Analysts of Coresight Research projected that about 25% of american shopping malls will disappear within the next three to five years. But Coresight CEO Deborah Weinswig warned the number could go “as high as 50% if we can’t stop the bleeding. This will end up changing the face of America”.
Even before the pandemic, world retail was in the midst of radical changes, of which malls are an integral part. In the United States, however, the crisis in this sector is having an impact that is not comparable with the rest of the world. After all, what is at stake here is a distinctive feature of the retail landscape of that country.
The American malls crisis is closely entwined with that of department stores, covering about 30 percent of their space. According to Green Street Advisors, the British industry leader in real estate, more than half of department stores in shopping malls could close by the end of 2021. Some large retailing chains are no longer able to pay the rent and, after the winding up of a retail icon like Sears it was the turn of Neiman Marcus and JC Penney to file for Chapter 11 bankruptcy protection.
Department stores are considered anchor stores at shopping malls, and justify their existence by attracting shoppers and pedestrian traffic. The other mall tenants have leases with a so-called co-tenancy provision allowing to pay a reduced rent or even terminate the lease if two or more anchor shops leave a location. Overall, the announced closures cover more than 83 million square meters of retail space.
Other world-renowned brands are abandoning at an increasingly fast pace what were once the cathedrals of commerce. In the fashion sector in particular, clothing stores occupy today half of the malls space.
CONVERSION AND REPOPULATION
There is therefore a strong case for redevelopment and reuse options. At the centre of the discussion, passionately shared also on social media, is the future of the peripheral areas, with many communities in favour of the conversion into local markets or office spaces or, even, affordable housing.
Much attention will in any case have to be paid to small shops. If, as expected, rental prices in large areas will drop, it would make sense for traditional establishments to take ‘shelter’ in shopping malls, relying on the desirable greater level of pedestrian flow than in their original locations.
It is too early to estimate with good approximation what will be the definitive effects of the lockdown on consumer behaviour throughout the world. Social distancing is not going to be a short-lived phenomenon and could affect the behaviour of hundreds of millions of people. Many customers, who were already shopping online or turned to it because of Covid-19, could increasingly choose to stay away from enclosed places.
In Asia, from Bangkok to Singapore, entire malls hit by the aftermath of the pandemic are veering towards e-commerce.In Singapore, May retail sales plummeted by 52.1% compared to 2019, the highest negative spike since this market began breaking records in 1986, and last quarter data shows that its economy has fallen into recession.
Marina Square, one of the world’s most important shopping complexes, nestled among luxury hotels and tourist attractions in the centre of the island, is creating its virtual replica thanks to the support of Lazada. The company, controlled by the Alibaba Group since 2016, is the largest e-commerce operator in the Southeast Asia region which includes — in addition to Singapore — Indonesia, Malaysia, Philippines, Thailand and Vietnam.
It is too early to design paths and dimensions of the phenomenon which will undoubtedly end up coexisting with traditional malls and certainly not for replacing their global presence.

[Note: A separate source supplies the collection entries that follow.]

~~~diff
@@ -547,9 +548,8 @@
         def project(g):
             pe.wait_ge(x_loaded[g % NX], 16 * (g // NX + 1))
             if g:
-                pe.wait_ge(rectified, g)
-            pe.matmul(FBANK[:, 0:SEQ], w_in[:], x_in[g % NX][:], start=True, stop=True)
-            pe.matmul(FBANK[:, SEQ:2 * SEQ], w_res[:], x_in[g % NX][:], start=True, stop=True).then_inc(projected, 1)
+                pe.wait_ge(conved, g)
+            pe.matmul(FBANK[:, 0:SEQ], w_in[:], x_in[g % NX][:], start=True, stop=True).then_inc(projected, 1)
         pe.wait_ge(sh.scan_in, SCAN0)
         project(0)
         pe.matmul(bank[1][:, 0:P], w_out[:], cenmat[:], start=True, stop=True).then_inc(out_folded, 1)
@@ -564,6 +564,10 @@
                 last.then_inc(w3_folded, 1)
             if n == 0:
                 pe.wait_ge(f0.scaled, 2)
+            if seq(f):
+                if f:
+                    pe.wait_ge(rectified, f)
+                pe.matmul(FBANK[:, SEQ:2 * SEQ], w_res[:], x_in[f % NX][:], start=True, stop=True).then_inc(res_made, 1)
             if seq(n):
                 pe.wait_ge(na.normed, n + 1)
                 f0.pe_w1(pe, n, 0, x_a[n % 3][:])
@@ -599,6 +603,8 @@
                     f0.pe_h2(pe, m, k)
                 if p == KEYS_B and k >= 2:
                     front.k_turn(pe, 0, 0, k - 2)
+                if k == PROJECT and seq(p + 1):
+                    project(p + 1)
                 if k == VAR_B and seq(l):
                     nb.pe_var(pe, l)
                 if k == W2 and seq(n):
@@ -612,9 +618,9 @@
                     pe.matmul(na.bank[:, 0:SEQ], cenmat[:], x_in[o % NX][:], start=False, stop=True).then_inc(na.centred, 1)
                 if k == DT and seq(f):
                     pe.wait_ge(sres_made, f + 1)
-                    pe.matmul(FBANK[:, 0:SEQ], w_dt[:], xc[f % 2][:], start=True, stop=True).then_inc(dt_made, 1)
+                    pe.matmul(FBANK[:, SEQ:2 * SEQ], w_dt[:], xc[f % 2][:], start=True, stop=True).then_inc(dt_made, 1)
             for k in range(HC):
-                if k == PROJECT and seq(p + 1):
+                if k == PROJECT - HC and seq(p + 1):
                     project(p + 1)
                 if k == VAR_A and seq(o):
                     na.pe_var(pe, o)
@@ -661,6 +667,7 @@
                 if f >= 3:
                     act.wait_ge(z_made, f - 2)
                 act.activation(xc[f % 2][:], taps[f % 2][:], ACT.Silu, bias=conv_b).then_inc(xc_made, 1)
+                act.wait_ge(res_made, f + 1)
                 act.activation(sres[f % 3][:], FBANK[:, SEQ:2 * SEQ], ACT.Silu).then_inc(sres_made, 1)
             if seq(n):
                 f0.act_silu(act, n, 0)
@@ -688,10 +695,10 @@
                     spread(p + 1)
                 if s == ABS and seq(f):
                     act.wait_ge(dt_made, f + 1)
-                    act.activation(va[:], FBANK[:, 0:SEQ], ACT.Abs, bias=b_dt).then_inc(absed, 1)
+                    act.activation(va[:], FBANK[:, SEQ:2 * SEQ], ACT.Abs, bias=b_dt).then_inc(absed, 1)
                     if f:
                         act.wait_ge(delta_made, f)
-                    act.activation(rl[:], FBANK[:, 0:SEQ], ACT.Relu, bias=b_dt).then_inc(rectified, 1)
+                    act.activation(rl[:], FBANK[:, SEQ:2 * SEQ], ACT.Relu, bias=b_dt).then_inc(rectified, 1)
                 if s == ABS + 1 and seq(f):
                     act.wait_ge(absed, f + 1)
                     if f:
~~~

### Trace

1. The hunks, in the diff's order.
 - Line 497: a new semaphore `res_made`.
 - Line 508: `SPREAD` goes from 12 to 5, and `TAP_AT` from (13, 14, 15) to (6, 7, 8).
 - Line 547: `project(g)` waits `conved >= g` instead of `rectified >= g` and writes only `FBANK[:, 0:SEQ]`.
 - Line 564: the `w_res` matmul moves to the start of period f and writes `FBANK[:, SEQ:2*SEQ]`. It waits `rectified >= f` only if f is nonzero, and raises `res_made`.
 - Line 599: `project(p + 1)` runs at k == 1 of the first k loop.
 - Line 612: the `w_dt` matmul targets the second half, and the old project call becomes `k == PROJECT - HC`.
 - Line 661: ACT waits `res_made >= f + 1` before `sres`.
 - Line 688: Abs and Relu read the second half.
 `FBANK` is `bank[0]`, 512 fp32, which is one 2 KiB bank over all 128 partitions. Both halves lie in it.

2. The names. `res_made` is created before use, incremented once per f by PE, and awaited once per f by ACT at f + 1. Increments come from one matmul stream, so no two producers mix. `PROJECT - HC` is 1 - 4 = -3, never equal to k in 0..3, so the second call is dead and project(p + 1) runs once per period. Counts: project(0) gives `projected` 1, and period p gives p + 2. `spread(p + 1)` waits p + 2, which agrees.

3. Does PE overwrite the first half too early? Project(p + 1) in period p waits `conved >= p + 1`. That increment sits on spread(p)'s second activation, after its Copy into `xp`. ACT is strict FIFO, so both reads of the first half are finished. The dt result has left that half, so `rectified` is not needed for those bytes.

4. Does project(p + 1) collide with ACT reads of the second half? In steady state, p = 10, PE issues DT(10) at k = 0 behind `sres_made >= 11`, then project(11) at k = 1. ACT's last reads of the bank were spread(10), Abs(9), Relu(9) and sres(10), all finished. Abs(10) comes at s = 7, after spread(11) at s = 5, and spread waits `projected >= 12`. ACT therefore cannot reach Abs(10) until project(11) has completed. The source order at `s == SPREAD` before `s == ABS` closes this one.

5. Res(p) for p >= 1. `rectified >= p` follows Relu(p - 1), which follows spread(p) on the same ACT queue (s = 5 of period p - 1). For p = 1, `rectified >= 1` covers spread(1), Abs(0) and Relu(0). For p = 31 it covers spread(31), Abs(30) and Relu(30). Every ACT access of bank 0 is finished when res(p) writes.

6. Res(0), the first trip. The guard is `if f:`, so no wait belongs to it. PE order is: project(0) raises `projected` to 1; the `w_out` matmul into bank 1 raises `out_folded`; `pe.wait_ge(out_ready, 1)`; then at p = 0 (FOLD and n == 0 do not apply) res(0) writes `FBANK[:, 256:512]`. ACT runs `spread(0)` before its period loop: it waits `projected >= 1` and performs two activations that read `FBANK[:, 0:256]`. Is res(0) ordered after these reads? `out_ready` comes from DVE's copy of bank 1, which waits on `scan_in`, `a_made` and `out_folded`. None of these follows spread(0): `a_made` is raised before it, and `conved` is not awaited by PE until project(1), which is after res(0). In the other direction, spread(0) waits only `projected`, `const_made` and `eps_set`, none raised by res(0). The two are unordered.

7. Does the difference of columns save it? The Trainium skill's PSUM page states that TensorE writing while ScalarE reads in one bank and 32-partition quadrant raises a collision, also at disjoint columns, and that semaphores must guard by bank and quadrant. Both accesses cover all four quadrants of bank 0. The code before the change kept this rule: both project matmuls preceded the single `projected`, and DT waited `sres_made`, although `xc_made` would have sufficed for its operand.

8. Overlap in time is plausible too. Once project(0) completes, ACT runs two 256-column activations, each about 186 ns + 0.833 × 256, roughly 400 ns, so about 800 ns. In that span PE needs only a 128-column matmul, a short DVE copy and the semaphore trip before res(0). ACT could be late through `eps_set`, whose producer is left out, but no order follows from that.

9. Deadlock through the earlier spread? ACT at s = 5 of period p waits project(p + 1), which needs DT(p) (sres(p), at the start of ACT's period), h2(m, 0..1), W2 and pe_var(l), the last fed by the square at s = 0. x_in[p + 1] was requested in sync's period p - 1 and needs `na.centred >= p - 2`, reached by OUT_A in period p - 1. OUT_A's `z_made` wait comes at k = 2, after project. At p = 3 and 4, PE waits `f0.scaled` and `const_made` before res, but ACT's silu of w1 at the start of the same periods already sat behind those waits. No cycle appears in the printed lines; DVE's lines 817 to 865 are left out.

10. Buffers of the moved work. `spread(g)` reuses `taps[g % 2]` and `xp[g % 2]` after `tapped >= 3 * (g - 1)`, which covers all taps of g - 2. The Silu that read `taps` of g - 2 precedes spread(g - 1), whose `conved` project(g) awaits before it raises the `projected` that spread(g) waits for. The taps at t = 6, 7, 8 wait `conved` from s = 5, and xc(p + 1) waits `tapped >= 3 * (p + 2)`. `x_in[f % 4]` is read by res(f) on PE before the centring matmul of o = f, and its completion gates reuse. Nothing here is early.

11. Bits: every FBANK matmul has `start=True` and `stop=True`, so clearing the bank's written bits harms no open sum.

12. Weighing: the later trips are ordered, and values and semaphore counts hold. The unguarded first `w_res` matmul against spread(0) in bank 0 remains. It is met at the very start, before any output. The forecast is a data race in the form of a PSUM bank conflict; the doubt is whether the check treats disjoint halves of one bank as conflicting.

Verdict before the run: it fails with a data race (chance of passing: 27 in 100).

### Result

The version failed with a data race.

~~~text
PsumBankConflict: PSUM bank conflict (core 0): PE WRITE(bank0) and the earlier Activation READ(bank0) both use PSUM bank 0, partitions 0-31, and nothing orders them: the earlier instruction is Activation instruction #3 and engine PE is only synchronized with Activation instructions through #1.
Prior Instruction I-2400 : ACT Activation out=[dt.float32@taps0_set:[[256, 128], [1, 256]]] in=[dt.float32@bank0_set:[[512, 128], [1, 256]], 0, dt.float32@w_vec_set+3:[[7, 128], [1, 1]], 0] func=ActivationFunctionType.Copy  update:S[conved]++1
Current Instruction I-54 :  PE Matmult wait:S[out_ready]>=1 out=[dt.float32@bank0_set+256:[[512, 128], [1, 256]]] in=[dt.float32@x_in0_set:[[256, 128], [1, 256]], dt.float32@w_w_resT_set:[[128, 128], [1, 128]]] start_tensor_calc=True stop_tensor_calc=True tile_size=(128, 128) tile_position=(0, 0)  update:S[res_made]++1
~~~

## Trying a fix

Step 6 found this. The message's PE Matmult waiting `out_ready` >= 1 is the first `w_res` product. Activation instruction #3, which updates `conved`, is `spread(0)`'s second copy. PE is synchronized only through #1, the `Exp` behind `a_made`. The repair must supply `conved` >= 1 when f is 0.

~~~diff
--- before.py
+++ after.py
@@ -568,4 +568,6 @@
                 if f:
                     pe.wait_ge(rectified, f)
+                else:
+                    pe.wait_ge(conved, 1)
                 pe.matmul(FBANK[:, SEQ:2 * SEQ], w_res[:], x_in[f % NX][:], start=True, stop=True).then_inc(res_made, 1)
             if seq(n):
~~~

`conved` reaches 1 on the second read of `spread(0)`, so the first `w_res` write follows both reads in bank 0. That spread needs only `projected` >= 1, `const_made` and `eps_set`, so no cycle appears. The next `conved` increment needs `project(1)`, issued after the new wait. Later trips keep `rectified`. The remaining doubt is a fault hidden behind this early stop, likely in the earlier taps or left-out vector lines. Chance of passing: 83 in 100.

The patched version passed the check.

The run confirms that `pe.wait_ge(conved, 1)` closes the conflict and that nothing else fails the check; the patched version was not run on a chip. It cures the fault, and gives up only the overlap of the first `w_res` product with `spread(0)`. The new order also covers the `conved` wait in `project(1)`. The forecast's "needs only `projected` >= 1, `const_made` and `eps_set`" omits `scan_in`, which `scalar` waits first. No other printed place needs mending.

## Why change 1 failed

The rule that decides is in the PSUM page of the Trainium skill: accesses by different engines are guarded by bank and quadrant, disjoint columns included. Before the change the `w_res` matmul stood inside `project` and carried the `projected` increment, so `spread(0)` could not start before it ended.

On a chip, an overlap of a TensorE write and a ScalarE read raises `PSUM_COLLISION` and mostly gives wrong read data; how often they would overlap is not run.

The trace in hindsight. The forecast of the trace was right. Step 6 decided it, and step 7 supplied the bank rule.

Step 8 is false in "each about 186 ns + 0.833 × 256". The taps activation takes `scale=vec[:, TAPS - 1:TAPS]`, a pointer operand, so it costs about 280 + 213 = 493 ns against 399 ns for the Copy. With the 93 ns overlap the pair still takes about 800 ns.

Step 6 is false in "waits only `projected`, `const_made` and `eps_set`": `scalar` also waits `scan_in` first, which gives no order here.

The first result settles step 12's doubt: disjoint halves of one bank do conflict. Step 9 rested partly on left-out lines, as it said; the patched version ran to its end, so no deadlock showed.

But this process had precisely and effectively started from the east, where the international balance of retail is shifting and the boundaries of competence will certainly have to be defined.
According to the National Council of Shopping Centers, at the end of 2019 there were 1220 centers in Italy, including malls, retail parks and factory outlets, accounting for a turnover of €139 billion, produced with 587,000 employees, with an impact on the GDP of 4%.
In our country, where most of the shops reopened on 18 May, the customer frequency data in the first days following the lockdown turned out to be more positive than expected, recording, however, a decrease of 25% compared to the same period of last year. Over the past twenty years, this sector has enjoyed unlimited expansion with over 13 million square meters. Already last year, however, ShopperTrak Italia had highlighted a significant decrease of 6.2 percentage points from the previous year.
Few malls have shown a noteworthy trend. According to Confimprese, Oriocenter boasts an increase in turnover of 13%, a somewhat comforting figure given that the center is located in one of the Italian areas most affected by the pandemic.
A sharp fall of rental demand in large commercial areas is very likely. The task force led by Vittorio Colao for the restart of phase 2, has drawn up a list of 97 items with the indication of the risk level, including in Class 4, i.e. with a high risk rate, precisely the shopping malls.
KEEPING AN EYE ON THE RULES
In addition to dealing with the effects of the pandemic and designing the subsequent business models, there is the need to respect urban constraints and territorial planning regulations. With the rising car traffic and related increased impact on the landscape, especially in urbanised areas, the European Court of Justice confirmed in 2018 the validity of tax incentives for large commercial areas. Obviously, the rules for the protection of the environment must be seen as part of the assessment of the strategic importance of sustainability in any recovery and development model.